People in New York are very direct, very driven and very friendly, but here things seem to be much more casual, often ambiguous and playful. I think that San Francisco’s just in the fabric of the piece without me having to say, ‘Look, Honey, it’s the Golden Gate Bridge.’”

Next: A Feature Film



Because the short film was intended to gauge audience interest in a feature-length version, NakedSword asked viewers to respond to a survey. The results gave the demo’s producers unprecedented feedback from the short’s significant audience. Since it’s April debut, 150,000 people have watched the scene.

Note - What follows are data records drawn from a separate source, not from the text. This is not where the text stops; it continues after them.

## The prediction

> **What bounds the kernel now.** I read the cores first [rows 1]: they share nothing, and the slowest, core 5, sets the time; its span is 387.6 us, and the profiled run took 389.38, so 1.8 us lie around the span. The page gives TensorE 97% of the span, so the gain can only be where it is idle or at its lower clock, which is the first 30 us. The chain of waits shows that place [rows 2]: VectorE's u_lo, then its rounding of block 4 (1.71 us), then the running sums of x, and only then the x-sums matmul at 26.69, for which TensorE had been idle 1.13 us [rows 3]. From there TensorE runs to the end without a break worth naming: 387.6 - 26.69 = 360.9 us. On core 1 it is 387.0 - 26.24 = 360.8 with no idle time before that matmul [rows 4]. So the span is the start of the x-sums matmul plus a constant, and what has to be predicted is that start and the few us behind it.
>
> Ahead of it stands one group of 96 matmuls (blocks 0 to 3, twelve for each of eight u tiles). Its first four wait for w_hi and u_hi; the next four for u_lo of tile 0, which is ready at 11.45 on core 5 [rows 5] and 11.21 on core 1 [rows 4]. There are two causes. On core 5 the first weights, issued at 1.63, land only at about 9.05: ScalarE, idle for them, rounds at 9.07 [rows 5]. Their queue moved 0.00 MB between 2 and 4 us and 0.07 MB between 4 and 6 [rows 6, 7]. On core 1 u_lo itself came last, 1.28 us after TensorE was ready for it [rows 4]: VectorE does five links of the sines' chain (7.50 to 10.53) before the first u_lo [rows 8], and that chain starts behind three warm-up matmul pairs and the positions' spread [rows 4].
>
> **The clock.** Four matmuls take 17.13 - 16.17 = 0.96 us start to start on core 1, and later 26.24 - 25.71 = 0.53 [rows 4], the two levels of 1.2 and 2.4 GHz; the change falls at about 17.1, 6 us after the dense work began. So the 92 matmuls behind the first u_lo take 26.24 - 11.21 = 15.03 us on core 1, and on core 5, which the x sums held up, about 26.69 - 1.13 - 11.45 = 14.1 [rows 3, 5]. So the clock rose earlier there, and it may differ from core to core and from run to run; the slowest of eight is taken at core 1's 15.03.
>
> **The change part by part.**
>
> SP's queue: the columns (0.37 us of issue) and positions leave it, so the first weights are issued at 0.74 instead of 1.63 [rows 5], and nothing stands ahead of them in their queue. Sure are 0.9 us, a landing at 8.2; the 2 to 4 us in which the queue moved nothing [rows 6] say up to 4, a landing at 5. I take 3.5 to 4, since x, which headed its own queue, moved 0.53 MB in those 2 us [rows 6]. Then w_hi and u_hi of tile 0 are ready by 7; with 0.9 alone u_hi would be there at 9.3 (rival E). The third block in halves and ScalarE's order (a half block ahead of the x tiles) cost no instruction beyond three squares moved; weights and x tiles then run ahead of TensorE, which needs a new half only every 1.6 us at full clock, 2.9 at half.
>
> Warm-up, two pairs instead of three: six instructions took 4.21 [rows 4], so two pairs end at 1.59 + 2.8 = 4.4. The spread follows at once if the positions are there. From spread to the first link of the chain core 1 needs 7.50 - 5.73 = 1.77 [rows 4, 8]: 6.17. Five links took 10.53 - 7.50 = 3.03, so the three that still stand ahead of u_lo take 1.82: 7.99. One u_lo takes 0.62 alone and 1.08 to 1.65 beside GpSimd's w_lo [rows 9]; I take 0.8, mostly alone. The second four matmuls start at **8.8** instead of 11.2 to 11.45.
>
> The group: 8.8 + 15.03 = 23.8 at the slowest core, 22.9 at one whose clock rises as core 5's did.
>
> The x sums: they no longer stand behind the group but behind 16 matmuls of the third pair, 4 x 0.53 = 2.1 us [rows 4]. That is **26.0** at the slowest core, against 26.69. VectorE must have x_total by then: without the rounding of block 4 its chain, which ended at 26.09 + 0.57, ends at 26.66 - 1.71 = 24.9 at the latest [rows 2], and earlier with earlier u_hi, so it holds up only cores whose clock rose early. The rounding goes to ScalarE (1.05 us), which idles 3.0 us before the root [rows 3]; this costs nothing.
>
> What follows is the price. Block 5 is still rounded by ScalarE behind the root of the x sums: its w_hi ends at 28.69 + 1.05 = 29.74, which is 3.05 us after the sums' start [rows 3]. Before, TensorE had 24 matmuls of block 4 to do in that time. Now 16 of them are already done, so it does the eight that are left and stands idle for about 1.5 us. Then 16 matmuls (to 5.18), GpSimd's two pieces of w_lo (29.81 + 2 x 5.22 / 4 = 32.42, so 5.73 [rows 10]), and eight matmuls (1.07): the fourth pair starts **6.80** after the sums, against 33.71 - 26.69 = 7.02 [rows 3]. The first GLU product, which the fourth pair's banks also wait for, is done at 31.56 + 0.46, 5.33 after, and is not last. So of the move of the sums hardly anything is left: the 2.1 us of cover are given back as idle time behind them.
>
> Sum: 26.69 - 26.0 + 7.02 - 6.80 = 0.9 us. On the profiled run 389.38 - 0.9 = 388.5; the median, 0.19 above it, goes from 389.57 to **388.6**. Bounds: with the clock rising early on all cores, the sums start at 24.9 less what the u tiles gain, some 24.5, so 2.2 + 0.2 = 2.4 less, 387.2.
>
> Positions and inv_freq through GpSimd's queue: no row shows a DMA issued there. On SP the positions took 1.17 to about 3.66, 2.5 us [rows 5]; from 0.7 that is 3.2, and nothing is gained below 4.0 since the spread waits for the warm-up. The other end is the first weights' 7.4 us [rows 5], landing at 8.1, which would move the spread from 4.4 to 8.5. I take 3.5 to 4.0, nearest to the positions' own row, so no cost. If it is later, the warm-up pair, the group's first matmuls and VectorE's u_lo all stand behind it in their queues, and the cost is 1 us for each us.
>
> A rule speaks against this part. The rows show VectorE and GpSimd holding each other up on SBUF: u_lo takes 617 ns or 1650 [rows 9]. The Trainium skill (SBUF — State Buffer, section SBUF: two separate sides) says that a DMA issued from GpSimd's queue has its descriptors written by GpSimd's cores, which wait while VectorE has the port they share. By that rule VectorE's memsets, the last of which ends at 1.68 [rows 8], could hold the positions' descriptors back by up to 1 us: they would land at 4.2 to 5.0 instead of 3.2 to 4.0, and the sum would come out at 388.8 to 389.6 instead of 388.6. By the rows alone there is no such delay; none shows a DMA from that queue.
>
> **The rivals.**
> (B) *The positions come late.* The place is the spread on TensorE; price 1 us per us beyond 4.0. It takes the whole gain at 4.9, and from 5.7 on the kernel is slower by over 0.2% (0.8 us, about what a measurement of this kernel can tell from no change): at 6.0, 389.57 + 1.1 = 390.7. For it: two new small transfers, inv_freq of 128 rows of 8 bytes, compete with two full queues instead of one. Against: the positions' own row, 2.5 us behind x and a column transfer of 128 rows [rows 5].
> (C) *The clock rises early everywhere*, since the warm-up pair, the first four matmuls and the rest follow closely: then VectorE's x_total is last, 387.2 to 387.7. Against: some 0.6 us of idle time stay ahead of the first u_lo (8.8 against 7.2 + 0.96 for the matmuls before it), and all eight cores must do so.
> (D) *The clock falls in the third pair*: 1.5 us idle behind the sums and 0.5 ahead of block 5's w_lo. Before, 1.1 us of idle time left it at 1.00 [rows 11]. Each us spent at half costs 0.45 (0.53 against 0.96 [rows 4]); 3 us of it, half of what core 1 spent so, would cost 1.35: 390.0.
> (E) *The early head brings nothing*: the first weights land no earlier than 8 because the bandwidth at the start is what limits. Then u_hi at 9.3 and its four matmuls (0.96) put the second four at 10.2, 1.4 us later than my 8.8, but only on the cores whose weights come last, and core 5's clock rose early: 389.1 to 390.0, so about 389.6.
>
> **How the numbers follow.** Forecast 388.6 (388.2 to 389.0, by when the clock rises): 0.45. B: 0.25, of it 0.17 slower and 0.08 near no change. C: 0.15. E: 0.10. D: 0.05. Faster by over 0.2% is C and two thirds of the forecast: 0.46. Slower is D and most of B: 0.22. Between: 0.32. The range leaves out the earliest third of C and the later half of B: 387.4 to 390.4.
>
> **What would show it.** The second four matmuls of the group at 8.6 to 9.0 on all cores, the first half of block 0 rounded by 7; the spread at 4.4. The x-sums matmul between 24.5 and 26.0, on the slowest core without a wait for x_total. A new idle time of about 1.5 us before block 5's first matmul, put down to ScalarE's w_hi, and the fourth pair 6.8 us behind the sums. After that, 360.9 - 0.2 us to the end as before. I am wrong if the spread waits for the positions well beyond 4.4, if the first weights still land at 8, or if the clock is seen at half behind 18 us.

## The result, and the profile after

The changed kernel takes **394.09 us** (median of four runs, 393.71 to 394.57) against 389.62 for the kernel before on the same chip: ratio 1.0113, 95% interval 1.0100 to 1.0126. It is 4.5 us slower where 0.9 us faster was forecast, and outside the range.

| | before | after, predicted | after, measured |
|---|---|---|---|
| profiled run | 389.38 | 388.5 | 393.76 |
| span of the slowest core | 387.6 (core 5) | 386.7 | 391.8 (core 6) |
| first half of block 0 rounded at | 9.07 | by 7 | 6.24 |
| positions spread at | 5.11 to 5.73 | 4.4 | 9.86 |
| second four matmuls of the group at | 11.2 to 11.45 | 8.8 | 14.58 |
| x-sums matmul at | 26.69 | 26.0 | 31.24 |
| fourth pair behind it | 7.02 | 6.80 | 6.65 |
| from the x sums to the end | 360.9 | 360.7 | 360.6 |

“1,500 people took the survey—and I’m not just saying that they took the multiple choice but actually wrote in,” Shamama says. “People felt so engaged that they actually were empowered to take a survey and actually give us comments and feedback.”

“It’s been great, well beyond anything I initially anticipated,” says Mathews, of the response. He’s currently in pre-production on the full-length version. “I’m really happy about it. It has me really excited and quite honestly a little anxious about diving into the feature. It feels like it’s raised the bar and stakes are higher then maybe how I first envisioned them to be.”